16 Jul

This week we've made huge progress with NB Daisy. She has gone from looking like a floating bomb site, to something resembling a useable boat.

Thanks to our gift of steel from supporters, Colin and Sarah  and the hard work of our wonderful welder and his team, she now has a spanking new stern, fit for another 50 years!

Her inside isn't looking too shabby either - well, not if you don't look too closely! We need to de-rust, rust kill and seal under her floor but at least the rain isn't getting in any more. Before the floor went back down, she looked much worse - and that goes to show that the smartest boat can have something seriously horrible hidden from site, so always have any boat you consider buying surveyed.

But now the worst of the loose rust has been removed, the boards scrubbed and re-laid, they wobble a bit as the numerous packers aren't down, nor are they secured, but you can walk down her now without coming a cropper when you stub a toe. The thing that's most impressed us is how her cabin side panels have come up. They were, the story goes, the panelling from a bank board room - so they were good quality, and covered in many layers of varnish and polish. The slight dunking they had left a bloom on them  - probably from the Droitwich Barge Canal's slightly salty water.

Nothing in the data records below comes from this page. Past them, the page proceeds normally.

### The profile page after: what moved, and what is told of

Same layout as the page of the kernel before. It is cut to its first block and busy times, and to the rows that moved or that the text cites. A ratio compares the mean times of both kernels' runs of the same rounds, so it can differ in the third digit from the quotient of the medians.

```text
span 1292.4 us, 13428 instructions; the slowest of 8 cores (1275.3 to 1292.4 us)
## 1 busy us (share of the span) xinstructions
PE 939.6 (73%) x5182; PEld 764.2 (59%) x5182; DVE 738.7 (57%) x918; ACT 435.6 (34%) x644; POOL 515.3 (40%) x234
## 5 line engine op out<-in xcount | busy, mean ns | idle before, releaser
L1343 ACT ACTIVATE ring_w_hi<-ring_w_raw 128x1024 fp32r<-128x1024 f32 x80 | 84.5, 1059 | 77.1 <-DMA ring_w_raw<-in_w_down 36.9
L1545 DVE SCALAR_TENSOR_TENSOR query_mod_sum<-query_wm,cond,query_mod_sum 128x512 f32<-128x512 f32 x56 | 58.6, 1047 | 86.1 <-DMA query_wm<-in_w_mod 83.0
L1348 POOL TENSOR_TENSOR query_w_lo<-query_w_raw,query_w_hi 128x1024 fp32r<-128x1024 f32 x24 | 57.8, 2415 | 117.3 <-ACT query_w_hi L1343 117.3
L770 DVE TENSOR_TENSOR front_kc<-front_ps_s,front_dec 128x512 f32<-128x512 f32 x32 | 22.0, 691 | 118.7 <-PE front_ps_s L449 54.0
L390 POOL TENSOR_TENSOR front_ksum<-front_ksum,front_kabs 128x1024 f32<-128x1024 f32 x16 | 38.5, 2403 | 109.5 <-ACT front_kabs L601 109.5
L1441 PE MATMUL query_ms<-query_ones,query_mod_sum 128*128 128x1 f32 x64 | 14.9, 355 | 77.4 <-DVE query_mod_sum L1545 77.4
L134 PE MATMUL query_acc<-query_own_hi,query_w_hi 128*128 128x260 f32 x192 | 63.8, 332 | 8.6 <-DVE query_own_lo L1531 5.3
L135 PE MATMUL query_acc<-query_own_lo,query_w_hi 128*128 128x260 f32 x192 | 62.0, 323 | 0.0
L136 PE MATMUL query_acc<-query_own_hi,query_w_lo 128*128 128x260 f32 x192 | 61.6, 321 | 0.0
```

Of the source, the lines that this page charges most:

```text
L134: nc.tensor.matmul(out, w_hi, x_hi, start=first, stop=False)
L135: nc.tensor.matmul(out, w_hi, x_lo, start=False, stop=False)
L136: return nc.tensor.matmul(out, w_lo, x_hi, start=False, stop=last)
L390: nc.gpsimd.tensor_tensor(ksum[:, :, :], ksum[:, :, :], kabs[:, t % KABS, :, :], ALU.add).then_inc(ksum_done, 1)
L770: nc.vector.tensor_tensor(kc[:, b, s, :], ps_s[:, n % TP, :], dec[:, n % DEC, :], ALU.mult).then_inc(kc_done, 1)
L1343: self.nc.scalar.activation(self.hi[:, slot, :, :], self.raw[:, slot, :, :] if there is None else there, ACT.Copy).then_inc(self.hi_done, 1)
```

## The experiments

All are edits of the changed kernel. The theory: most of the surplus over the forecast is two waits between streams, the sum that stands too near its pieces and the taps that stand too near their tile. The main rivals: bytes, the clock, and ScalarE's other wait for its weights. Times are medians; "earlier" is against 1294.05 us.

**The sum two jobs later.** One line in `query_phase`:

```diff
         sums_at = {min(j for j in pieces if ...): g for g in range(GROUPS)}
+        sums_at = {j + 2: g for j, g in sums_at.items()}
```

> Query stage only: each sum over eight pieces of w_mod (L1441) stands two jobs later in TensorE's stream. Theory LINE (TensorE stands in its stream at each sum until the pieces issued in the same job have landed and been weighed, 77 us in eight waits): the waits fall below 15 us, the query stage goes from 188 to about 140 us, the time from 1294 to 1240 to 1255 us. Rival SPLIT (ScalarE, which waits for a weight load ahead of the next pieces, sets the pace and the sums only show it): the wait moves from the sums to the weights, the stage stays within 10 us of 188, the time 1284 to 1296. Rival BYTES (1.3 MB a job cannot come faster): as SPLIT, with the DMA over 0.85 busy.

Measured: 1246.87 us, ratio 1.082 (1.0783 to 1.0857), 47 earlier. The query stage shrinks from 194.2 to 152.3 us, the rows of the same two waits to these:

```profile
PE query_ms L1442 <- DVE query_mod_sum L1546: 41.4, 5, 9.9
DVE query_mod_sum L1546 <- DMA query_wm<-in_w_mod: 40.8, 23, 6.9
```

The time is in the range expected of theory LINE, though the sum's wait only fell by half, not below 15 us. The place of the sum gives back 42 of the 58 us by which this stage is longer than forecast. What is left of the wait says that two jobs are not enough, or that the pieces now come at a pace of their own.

That was a worry - but if she's had thin ply or chipboard lining, they'd have been done for. A bit of advice from Granny's household hacks - washing them down with warm water with white vinegar in it - and they've come up a treat!

So, we think you'll agree, the inside, on the surface, looks much better! Unfortunately we lost the fridge, so that will need replacing but we think we have one, somewhere, in store...but none of us want to throw out the gas stove - so that needs a check by a gas engineer to see if it can be saved. All of Daisy's custom built wooden kitchen cabinets have survived too - which is brilliant.

We have to do some caulking on her exposed wooden sides - they have shrunk during that heat wave we had - remember that?  But that's relatively simple.

But there's one thing we really need - power! Unfortunately work to Daisy's hull has taken precedence over getting her engine to run, so we need a bit of a push, once she's back in the water. Our Pete and NB Kinver, of Ballinger Towage and Steerage, will tow her back to HQ at Sawley, but she's a big, heavy old gal and he's appreciate her having a  a bit of power of her own to get through the locks. What we need is an outboard motor - Neil and crew are able to weld a holder for one on her stern, but the one we have doesn't have a long enough shaft - so we desperately need the loan of a suitable one. If you can help, we'd really appreciate hearing from you.

Failing that, we'll need as may people as possible, at lock flights, to help Pete through. We'll give you a time table and ask for volunteers nearer the time. But in the mean time - can you give us a push?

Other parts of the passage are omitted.